Having worked for a considerable time on both sides: government and media industry, I have a fairly good idea about the dialectical situation of Freedom and Order.

The dichotomy of freedom and order, is that more often than not, the two ideas are mistakenly seen as mutually exclusive.

Governments emphasise order whilst Journalists focus on freedom.

Press Freedom is not a sectional special interest lobby; it is an expression of democratic values inherent in the very possibility of life itself.

Democratic principles are neither a gift nor a favour from Government but an inviolable imperative in any democratic society.

The democratic space journalists desire is to deliver public good. The 2021 World Press Freedom Day theme was “Information for public good.”

Government’s guarantee of this democratic space is a decent obligation a democratic society reasonably expect.

But the dialectical dilemma of this situation is that both Freedom and Order are virtuous aspirations which can not been seen as mutually exclusive.

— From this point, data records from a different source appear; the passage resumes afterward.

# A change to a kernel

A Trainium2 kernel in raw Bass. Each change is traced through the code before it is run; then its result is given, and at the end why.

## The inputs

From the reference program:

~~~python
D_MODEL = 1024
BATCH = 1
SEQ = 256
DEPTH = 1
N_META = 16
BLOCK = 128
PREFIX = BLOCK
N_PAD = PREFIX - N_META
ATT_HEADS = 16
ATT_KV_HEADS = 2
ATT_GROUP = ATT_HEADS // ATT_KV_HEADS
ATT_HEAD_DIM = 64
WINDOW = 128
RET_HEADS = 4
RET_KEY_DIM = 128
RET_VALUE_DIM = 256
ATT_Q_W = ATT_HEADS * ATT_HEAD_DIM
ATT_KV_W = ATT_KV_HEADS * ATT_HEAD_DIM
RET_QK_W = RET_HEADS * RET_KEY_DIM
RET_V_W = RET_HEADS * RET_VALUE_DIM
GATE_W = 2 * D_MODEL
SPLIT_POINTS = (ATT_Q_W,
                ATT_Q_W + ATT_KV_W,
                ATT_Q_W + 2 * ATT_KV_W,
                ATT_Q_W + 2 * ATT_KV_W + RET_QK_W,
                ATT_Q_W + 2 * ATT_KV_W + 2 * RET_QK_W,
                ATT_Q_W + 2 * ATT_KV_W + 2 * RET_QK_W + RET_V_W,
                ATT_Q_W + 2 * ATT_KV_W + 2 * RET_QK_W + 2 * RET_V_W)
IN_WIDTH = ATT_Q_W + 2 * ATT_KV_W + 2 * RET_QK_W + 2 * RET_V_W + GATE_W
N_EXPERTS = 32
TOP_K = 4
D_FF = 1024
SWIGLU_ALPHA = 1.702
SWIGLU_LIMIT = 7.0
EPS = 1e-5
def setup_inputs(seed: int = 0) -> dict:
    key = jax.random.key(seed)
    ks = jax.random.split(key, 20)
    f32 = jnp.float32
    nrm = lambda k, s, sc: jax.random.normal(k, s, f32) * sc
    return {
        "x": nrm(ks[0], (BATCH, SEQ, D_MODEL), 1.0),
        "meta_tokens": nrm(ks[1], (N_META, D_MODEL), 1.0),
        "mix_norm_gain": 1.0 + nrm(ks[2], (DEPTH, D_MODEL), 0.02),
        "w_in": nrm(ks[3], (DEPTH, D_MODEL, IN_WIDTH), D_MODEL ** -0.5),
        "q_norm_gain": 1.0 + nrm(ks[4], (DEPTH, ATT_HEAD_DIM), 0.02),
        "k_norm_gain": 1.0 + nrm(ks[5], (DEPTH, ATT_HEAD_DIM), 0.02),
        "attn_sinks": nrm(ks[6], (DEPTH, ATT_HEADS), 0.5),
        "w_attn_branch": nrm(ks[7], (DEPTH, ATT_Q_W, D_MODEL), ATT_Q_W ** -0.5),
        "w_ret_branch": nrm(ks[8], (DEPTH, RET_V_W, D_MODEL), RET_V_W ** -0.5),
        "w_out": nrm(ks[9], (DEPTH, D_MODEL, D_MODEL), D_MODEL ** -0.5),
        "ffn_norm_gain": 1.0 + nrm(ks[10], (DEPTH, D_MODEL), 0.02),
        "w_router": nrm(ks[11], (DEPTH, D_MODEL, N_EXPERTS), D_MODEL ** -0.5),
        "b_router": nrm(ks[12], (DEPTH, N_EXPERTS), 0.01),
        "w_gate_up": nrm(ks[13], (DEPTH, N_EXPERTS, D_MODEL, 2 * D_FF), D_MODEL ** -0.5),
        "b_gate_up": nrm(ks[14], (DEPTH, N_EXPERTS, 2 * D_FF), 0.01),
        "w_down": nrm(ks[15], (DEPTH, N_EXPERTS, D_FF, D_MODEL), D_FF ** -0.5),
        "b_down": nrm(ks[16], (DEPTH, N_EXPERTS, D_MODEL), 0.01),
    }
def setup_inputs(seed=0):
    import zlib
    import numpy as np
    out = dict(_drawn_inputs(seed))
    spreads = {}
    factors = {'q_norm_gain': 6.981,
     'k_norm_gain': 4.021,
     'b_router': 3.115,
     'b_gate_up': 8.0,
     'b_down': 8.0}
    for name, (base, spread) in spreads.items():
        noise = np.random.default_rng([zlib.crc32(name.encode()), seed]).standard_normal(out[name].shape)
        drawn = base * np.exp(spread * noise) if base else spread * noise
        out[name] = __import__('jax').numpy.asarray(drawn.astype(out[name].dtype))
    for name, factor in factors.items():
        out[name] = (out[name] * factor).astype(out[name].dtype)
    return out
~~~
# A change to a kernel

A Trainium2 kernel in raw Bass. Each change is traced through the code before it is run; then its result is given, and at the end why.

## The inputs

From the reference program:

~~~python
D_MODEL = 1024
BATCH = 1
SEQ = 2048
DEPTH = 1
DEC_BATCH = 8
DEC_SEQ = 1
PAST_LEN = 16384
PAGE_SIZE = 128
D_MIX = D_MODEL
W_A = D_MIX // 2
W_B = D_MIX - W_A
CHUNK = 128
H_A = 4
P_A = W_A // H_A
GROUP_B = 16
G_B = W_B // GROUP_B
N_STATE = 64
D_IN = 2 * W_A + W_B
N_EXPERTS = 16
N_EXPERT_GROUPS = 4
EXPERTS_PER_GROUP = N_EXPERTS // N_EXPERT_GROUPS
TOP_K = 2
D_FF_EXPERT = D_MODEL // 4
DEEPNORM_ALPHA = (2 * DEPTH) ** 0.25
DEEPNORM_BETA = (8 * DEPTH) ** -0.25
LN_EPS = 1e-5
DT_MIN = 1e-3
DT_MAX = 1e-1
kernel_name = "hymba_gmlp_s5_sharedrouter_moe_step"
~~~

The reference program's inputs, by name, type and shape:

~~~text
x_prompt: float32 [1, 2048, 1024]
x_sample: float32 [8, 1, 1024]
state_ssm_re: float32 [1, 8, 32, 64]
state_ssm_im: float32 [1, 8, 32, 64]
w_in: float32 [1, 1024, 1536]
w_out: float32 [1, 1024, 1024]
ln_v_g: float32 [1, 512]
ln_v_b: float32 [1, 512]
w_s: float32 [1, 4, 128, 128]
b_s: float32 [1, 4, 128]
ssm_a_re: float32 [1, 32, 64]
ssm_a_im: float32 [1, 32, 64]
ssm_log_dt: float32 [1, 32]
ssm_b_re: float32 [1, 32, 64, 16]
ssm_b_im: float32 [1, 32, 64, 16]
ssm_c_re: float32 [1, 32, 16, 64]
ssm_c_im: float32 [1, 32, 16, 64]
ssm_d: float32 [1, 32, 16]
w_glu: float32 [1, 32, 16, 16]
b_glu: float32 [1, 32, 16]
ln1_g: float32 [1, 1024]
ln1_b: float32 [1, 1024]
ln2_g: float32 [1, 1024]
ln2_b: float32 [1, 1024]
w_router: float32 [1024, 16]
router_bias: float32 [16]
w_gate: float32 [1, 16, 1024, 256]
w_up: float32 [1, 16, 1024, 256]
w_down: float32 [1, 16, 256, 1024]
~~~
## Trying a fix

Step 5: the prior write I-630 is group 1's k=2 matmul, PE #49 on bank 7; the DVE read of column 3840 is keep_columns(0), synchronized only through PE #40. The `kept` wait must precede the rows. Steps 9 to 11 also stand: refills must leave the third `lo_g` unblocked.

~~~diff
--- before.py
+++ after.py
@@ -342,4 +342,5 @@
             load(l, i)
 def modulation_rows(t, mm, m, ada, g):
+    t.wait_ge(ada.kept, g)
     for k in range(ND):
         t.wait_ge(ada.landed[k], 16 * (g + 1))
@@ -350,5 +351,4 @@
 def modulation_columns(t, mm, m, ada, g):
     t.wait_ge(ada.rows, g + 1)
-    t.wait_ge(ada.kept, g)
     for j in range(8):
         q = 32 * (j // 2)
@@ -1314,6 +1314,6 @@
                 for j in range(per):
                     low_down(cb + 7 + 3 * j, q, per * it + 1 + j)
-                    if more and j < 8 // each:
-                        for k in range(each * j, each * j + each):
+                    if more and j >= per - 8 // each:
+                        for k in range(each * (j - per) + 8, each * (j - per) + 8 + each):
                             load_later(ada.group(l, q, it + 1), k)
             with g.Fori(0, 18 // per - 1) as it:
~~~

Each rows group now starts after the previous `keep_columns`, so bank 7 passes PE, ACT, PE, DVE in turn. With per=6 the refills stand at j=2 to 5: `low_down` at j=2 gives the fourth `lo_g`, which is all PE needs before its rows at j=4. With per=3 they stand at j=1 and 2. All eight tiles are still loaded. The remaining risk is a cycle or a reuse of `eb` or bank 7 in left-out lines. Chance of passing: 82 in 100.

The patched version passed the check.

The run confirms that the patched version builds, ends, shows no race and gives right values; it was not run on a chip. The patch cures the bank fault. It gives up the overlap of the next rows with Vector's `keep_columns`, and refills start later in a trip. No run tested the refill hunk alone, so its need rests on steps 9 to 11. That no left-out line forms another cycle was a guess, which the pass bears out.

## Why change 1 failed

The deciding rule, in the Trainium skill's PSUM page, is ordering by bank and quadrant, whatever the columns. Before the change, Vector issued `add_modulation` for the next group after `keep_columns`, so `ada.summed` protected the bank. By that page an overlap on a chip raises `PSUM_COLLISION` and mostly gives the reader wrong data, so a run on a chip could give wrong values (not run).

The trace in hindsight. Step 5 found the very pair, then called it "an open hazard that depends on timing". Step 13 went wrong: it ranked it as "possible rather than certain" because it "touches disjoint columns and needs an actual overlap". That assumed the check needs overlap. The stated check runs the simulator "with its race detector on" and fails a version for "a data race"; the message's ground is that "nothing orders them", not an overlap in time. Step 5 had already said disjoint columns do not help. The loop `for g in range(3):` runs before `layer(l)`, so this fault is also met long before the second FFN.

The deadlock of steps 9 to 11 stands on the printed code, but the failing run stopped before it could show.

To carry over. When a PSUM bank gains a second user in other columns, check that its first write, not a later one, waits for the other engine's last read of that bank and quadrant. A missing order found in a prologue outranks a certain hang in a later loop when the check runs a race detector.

What is there is a constant struggle. And yes we must all be called to a broad-based consensus that speaks to the common aspirations of the very ideals of freedom and order.

So, where we see a struggle between freedom and order let’s SUPPLANT the word STRUGGLE with DIALOGUE.

A genuine, lasting dialogue towards the fulfillment of both order and freedom.

Dialectics teach us that where two seemingly opposing aspirations emerge, the ultimate end should always invariably be the triumph of ideas over adversity.

Freedom without order would lead to an implosion of society from within; conversely, order without freedom would fertilise a festering social explosion due to the absence of necessary safety valves.

Since Engels and Marx and Thomas Hobbes, the whole idea of freedom of expression has remained a constant central feature of human progression.

Freedom of expression or free speech, is at the centre of press freedom, and therefore necessary for the enjoyment of life itself.

Hence these freedoms are encased in the sanctity of the universal fundamental rights and freedoms guaranteeing civil liberties and human dignity as we all know it.

The operative word is “fundamental.” Something fundamental is something so essential without which it would not be possible to enjoy life.

That is the centrality of free speech towards the creation of a sustainable dialogue between order the freedom.

Happy World Press Freedom Day!

*The author is former Special Assistant to the President for Press and public relations and former News Editor for the Zambia Daily Mail Newspapers.